Home > Other > A Loving Mistress > Page 3
A Loving Mistress Page 3

by Rosemary Friedman


  ‘See you tomorrow.’ He was like a man on a drug. It was not a question.

  ‘Look, you mustn’t come to the hospital. Sometimes Richard meets me.’

  He took a card from his wallet, wrote a number on it with the gold pen I was to get to know so well, and handed it to me.

  ‘My private line. Ring me during the day.’

  United Industries. Of course. I had seen his picture in the newspapers.

  I stood holding the card.

  I didn’t ring him.

  When I came out of the hospital he was there. So was Richard. I got into the Ford Anglia and saw Victor watching me in his mirror.

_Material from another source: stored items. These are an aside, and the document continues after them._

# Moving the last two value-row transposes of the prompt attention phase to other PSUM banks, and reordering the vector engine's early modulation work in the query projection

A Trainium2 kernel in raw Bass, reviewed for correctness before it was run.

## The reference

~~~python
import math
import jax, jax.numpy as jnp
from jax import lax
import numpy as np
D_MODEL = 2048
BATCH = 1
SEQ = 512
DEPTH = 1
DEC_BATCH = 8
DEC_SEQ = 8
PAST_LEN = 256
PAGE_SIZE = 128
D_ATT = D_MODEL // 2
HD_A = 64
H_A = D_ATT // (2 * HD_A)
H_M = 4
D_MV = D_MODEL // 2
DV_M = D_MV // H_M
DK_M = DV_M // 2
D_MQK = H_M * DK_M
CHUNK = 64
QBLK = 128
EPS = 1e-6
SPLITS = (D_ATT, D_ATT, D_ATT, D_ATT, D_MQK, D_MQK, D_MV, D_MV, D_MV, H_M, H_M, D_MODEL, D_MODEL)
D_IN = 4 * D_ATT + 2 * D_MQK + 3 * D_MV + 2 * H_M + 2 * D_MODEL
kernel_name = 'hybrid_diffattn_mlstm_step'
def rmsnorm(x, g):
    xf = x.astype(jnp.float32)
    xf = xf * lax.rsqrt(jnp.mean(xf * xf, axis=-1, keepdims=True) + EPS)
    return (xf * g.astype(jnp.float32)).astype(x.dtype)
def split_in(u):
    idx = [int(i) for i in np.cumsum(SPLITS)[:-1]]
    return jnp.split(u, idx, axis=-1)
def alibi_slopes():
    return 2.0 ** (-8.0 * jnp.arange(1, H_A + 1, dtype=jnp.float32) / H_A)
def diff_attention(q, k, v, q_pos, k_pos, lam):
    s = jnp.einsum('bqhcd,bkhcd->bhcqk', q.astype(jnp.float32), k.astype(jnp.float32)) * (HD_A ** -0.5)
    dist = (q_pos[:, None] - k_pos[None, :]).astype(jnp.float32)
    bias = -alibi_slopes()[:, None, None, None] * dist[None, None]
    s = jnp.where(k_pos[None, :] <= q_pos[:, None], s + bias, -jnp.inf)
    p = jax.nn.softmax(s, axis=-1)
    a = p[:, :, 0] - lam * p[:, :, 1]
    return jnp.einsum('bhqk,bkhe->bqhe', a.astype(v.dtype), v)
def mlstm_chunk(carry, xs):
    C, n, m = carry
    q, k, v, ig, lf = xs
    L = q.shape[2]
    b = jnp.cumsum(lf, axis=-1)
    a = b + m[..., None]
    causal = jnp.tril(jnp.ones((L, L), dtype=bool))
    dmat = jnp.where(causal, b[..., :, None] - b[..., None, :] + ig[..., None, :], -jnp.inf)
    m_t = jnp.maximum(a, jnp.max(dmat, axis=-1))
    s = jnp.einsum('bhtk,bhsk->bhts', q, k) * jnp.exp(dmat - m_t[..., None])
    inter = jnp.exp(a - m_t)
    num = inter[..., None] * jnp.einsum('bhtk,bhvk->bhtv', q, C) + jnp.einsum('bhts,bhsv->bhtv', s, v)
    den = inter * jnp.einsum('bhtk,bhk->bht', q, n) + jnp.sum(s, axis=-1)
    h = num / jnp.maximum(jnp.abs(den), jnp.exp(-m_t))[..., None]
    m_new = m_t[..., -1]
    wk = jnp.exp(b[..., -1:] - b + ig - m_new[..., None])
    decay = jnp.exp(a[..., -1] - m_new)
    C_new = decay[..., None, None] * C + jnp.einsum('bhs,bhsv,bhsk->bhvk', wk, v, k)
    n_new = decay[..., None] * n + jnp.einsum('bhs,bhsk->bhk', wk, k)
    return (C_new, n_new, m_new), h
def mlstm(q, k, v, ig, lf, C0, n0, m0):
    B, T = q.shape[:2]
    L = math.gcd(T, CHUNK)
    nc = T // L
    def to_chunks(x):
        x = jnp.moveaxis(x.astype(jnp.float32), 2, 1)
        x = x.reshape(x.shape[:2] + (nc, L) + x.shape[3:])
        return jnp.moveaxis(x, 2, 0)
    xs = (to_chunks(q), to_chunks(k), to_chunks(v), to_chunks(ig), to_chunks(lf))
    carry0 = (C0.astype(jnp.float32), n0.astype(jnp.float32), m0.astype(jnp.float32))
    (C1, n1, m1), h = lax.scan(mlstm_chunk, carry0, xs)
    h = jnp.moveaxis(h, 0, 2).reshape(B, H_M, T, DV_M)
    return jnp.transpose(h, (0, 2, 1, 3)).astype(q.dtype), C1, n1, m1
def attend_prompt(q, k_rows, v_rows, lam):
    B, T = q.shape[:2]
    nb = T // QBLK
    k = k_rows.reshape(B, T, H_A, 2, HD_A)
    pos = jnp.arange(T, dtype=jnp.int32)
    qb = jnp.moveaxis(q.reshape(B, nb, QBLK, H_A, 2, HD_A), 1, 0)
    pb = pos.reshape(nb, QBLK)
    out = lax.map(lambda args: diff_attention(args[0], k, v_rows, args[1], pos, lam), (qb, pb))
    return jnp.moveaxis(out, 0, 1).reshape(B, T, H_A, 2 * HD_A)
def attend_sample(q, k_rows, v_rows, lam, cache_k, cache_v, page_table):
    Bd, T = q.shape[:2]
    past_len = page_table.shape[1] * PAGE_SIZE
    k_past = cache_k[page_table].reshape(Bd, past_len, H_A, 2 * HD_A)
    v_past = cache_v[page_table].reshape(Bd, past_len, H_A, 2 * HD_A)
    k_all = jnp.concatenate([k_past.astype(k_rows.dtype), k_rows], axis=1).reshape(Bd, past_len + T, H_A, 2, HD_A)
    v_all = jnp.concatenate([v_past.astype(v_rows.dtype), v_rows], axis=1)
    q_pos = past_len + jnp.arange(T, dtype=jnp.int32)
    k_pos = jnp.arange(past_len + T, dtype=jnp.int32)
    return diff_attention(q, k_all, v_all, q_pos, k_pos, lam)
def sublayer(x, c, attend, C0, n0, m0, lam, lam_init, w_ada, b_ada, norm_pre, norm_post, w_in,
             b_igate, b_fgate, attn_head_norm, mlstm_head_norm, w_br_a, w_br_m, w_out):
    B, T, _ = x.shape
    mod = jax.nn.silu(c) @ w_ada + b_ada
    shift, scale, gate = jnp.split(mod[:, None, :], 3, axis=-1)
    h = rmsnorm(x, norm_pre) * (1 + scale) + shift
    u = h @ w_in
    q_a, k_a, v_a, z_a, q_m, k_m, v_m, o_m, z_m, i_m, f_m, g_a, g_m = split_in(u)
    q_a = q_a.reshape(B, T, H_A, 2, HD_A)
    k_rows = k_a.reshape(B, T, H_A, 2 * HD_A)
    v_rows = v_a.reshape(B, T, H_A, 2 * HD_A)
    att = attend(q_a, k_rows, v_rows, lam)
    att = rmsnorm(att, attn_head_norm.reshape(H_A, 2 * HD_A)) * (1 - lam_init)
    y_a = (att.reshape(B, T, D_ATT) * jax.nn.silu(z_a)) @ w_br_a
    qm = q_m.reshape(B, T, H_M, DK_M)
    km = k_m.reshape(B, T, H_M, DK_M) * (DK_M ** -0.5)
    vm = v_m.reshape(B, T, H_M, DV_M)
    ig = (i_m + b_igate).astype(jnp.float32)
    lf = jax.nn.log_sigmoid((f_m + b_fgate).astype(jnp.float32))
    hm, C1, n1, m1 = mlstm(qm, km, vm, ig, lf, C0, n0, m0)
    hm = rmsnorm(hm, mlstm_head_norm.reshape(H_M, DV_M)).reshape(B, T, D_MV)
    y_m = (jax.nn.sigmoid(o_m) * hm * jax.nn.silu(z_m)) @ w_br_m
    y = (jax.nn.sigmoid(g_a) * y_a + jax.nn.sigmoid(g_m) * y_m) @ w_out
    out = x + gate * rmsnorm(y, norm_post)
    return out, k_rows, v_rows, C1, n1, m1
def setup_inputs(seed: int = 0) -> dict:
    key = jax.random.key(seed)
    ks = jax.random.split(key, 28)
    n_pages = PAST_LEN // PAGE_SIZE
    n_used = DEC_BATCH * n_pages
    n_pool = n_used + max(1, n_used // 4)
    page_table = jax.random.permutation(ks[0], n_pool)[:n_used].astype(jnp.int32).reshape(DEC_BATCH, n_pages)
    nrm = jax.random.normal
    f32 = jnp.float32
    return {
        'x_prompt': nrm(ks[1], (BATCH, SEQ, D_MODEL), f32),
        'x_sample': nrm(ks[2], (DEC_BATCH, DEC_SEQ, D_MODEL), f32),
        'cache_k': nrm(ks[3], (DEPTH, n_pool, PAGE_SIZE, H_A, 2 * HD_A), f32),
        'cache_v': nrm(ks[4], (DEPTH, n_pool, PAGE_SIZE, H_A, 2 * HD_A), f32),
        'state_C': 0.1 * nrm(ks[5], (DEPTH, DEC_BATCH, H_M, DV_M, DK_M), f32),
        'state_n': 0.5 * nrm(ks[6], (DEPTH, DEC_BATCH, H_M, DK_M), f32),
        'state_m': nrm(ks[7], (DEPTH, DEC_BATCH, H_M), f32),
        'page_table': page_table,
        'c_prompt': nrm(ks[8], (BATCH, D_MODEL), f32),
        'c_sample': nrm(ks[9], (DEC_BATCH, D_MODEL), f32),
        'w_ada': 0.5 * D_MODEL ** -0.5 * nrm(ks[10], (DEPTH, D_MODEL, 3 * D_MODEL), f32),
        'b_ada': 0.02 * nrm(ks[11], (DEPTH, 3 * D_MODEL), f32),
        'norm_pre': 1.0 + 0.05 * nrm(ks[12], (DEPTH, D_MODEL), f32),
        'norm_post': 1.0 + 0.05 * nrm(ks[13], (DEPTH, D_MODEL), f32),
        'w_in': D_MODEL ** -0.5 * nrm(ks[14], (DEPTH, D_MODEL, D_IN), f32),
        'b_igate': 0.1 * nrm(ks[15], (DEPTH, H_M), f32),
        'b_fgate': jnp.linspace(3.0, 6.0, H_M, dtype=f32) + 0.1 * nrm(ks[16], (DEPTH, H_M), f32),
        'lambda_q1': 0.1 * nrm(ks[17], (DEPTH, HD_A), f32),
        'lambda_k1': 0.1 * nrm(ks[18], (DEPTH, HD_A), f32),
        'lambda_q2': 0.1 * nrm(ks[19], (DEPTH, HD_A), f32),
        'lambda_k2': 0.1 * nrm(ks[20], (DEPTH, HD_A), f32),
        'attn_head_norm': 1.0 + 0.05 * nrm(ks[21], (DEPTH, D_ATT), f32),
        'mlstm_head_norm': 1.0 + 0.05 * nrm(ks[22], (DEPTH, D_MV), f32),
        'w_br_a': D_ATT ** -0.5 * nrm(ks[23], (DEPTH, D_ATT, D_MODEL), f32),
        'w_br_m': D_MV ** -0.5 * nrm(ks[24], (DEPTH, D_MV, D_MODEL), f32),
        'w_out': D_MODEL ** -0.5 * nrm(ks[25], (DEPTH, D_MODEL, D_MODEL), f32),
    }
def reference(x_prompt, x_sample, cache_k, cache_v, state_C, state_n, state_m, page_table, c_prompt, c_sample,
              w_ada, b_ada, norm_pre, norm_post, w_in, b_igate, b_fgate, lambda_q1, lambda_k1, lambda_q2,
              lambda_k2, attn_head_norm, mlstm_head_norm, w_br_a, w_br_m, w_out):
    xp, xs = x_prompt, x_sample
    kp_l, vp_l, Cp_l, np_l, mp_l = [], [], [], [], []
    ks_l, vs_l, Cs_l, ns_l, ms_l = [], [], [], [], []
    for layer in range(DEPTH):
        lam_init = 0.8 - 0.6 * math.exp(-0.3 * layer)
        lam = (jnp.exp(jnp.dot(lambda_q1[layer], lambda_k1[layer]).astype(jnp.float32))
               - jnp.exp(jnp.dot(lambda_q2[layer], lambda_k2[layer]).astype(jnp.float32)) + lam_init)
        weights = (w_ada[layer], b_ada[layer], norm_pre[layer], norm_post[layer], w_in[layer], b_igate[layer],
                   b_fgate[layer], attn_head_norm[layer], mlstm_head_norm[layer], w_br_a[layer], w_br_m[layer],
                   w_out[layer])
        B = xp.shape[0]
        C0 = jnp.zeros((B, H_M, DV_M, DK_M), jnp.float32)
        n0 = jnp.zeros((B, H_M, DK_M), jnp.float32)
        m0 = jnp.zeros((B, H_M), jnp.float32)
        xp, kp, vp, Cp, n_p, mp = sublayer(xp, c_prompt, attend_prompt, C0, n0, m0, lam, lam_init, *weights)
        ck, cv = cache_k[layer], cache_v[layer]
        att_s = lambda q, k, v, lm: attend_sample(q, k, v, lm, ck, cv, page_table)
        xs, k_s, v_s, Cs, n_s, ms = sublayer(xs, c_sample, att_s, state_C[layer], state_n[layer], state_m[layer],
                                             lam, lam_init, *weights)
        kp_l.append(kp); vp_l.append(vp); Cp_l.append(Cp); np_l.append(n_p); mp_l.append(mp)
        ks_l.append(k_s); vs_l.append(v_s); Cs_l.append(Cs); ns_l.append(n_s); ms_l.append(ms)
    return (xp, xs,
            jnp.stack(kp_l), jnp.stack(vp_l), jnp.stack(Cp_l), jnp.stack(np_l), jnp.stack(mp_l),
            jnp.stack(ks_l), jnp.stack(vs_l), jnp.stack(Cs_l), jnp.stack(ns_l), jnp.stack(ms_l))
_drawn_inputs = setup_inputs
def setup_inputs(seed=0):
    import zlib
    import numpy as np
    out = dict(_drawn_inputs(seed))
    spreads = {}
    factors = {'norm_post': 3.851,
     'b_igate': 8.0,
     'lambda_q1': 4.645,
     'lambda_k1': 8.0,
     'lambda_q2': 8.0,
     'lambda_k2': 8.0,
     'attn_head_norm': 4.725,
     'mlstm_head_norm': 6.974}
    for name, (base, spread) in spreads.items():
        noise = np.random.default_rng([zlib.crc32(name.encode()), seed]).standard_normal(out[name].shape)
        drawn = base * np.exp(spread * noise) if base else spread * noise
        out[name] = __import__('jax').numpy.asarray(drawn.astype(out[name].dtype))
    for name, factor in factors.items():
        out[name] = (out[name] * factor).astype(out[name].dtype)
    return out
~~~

  There was nothing wrong with Richard. On the contrary. Everything was right. My life with him was pre-recorded on some internal video. I could put it on to ‘play’ and look at it. We would be married at St Stephen’s – Wagner going up the aisle and Mendelssohn coming down – where my mother would fuss, as she had with Jennie; the reception would be a carbon copy of Jennie’s – except that it would be Richard’s relatives not Trevor’s – and my father would be overcome with emotion. Our car, when we left, would unroll toilet-paper streamers, to the accompaniment of hoots of laughter, and there would be encouraging and suggestive comments scrawled in lipstick on the back window. We would honeymoon in Cornwall, we had already decided, and come back, two weeks later, to the flat in West Hampstead. I suppose eventually I might have a child, possibly two, no more than that, at which point we would move to somewhere with a garden. Richard and I would get on splendidly. We would never be rich, but neither would we ever be poor. Every Sunday he would make breakfast, and we would read the newspapers together in bed.

  ‘There’s a good film at the Curzon,’ Richard said, ‘Lust for Life. Kirk Douglas.’

  I made an effort to collect my thoughts.

  ‘Unless you’re too tired?’ He put a hand on my thigh and smiled.

  I shook my head. In the dark I might succeed in stopping the hurdy-gurdy inside it.

  ‘Everything all right?’ He stopped at the lights. ‘You seem a bit flat.’

  ‘No, fine. Everything’s fine.’

  ‘I’m not working on Saturday if you want to go and look for curtains.’

  We would go to Heal’s and I would have to decide between patterns, with acorns or modernistic shapes, or plain. I was not terribly interested. You got used to anything after a while. But the choice had to be made and we would spend Saturday morning, together with all the other starry-eyed couples, making it.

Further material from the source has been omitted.